Patients in the control arm who experienced disease progression were given the option of receiving monotherapy with 10 mg/kg bevacizumab every 2 weeks. These cross-over patients underwent tumor assessments per protocol for the remainder of the treatment period or until disease progression after a minimum of four doses of bevacizumab.

Patients randomly assigned to receive bevacizumab who demonstrated a complete or partial response or stable disease at the end of the treatment period were eligible to receive additional bevacizumab in an open-label extension study if their disease progressed within 6 months after their last bevacizumab dose in this study.

Study Parameters
Screening and baseline evaluations included assessments of ECOG performance status, laboratory tests (hematology, chemistry, electrolytes, urinalysis, and international normalization ratio of prothrombin time/activated partial thromboplastin time), and physical examinations. Baseline tumor assessments, with prospective identification of index lesions to be followed over the course of the study, included a chest x-ray, abdominal and pelvis computed tomography scans, and serum carcinoembryonic antigen (CEA) measurement.
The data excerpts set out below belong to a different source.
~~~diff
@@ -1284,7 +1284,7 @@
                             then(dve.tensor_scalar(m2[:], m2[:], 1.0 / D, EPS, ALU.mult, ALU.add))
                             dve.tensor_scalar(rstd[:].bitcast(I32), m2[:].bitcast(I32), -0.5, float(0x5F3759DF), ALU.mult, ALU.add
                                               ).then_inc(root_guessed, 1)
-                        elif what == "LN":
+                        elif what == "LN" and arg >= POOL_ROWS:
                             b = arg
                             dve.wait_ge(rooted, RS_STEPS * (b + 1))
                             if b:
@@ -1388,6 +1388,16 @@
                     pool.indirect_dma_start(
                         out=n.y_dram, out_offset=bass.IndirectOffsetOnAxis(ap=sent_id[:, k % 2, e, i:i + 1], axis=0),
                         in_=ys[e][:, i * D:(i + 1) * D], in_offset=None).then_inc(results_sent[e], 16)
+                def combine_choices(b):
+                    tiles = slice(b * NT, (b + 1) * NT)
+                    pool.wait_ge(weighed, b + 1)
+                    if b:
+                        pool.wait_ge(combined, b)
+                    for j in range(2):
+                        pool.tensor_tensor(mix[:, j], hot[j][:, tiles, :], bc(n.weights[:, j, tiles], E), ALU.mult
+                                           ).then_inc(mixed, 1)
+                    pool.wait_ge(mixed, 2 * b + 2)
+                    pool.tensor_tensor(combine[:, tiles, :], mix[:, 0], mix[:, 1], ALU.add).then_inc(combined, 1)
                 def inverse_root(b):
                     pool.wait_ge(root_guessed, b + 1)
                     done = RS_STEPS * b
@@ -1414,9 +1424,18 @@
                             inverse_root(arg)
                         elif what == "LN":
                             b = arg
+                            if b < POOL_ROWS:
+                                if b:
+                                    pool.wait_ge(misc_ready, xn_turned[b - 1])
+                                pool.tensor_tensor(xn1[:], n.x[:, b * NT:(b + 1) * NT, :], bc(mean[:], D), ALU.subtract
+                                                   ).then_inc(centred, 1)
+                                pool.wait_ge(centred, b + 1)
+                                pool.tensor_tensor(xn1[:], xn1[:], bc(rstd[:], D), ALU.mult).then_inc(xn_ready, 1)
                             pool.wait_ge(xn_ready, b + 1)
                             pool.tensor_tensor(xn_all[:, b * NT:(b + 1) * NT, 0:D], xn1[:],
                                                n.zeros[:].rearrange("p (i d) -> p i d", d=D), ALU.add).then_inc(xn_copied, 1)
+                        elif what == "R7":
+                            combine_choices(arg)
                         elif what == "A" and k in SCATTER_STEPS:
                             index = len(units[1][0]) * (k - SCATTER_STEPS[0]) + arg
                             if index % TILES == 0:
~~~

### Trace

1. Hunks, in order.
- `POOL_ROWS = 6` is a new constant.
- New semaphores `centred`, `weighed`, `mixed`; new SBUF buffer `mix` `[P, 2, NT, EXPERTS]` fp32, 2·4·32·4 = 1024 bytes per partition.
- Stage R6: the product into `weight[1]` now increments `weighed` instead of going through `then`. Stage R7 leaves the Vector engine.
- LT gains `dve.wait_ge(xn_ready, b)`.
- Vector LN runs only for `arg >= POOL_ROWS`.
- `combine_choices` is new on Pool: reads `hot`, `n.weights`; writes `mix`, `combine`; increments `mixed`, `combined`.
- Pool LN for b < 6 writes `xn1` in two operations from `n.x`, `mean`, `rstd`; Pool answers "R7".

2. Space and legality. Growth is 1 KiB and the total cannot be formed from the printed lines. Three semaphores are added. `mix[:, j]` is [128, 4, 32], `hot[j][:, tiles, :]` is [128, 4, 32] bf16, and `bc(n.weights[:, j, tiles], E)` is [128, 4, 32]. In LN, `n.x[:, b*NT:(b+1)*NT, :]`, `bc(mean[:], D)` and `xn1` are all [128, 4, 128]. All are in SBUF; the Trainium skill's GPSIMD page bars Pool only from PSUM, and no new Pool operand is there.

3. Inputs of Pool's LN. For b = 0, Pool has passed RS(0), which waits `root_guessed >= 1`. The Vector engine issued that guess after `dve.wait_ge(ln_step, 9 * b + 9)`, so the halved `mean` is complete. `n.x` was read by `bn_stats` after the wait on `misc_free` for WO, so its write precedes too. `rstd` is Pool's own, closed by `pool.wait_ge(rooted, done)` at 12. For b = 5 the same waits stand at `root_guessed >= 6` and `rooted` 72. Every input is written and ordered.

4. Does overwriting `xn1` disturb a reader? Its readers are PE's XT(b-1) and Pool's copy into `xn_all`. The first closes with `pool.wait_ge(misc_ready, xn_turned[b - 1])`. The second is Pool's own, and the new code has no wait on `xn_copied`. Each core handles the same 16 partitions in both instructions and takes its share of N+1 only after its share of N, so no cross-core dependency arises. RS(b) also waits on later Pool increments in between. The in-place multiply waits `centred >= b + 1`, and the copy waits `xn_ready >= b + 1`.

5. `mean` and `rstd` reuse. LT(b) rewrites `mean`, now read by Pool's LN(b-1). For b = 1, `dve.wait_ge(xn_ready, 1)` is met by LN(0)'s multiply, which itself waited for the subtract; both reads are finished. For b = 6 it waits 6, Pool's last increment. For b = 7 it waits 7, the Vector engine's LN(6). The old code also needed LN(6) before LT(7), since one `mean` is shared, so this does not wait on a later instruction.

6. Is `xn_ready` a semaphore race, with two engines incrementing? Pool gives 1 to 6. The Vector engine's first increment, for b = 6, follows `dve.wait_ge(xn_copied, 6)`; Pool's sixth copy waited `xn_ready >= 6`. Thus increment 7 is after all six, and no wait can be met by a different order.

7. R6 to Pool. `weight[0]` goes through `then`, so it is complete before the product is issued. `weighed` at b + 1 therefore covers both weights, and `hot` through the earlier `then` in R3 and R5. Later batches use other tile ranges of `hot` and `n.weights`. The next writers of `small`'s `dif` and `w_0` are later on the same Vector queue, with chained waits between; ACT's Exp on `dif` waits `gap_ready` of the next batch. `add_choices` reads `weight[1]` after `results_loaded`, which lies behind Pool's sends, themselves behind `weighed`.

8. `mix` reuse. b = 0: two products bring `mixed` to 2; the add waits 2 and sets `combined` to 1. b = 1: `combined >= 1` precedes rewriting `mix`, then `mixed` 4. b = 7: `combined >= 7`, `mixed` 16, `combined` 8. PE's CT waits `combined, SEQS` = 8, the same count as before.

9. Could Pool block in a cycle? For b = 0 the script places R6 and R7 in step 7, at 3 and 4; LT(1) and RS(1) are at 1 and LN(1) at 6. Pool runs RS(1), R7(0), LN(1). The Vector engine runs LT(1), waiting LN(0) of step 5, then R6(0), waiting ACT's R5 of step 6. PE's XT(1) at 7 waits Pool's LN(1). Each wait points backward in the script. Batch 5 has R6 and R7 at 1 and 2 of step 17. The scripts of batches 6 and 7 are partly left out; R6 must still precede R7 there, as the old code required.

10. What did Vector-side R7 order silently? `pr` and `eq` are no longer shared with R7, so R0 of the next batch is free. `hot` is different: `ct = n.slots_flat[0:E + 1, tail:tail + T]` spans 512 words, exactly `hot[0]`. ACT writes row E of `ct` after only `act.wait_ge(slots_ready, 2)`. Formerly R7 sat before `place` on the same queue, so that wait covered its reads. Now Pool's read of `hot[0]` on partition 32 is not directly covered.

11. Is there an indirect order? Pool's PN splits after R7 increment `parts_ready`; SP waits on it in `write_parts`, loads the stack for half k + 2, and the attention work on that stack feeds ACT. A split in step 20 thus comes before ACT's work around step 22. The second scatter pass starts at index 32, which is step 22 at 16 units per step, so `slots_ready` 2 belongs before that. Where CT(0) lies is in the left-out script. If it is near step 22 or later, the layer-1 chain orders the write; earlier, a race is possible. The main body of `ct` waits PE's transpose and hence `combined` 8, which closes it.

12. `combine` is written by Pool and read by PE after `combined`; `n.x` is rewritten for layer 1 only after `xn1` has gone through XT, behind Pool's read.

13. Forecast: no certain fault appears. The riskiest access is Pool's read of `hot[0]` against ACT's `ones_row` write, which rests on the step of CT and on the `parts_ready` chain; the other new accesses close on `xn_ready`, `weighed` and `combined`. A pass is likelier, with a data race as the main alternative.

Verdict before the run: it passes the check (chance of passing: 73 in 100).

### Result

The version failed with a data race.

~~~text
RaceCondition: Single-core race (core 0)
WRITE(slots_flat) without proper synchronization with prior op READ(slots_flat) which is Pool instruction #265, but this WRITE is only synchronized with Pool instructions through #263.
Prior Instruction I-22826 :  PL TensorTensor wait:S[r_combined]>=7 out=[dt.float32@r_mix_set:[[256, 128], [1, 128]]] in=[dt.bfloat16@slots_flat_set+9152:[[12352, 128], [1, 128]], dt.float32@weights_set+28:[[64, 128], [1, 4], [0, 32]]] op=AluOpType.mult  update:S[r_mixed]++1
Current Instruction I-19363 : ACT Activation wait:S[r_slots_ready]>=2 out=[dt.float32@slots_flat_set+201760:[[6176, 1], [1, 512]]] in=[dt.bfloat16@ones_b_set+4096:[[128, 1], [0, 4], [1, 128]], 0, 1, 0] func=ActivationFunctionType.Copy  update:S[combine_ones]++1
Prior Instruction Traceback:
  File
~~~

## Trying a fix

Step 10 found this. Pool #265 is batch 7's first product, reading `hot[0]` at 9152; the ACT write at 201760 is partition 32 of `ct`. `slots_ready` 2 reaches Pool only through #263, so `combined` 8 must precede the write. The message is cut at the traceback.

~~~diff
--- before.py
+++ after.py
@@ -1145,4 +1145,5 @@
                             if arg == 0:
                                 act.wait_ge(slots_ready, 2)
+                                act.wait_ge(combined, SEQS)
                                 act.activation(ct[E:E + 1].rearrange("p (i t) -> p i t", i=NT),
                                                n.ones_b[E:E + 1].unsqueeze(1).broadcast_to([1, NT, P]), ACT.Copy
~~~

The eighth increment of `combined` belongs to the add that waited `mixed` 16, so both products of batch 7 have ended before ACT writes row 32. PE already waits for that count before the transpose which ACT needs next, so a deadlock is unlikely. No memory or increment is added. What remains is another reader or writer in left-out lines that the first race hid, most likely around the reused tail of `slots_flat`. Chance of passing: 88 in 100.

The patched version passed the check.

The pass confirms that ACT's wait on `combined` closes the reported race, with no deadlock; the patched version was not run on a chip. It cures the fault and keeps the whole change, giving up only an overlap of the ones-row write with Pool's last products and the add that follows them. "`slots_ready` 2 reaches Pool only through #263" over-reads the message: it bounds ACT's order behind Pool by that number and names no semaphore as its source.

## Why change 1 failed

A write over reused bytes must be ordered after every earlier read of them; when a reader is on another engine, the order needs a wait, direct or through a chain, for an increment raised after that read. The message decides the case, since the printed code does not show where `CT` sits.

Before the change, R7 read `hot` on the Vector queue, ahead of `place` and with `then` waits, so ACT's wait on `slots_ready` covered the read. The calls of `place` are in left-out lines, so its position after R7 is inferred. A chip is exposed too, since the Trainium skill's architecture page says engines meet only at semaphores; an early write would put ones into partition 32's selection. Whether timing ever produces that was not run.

During the treatment, tumor status was assessed at the completion of each 8-week cycle. Assessments continued every 8 weeks during the posttreatment period. The ECOG Tumor Response Criteria were used to evaluate responses and determine disease progression.²¹ The primary analyses of disease status were based on blinded assessments of an independent review facility. Responses were confirmed 4 weeks after initial documentation.

Safety evaluations included physical examinations, laboratory tests (hematology, chemistry and electrolytes, and urinalysis), and ECOG performance status. Vital signs were monitored before, during, and after bevacizumab infusions (before chemotherapy for patients in the control arm). Patients were questioned regarding concomitant medication use, adverse events, and changes in menstrual cycles (if applicable). Patients who discontinued or completed the study were followed for survival information every 2 months until death or loss to follow-up.

Statistical Considerations
The primary efficacy end points for this study were time to disease progression and best (confirmed) tumor response rate (complete or partial response). Secondary efficacy end points included overall survival and duration of response. To increase the power for detecting a treatment effect, a retrospective efficacy analysis was conducted using data pooled from both bevacizumab arms.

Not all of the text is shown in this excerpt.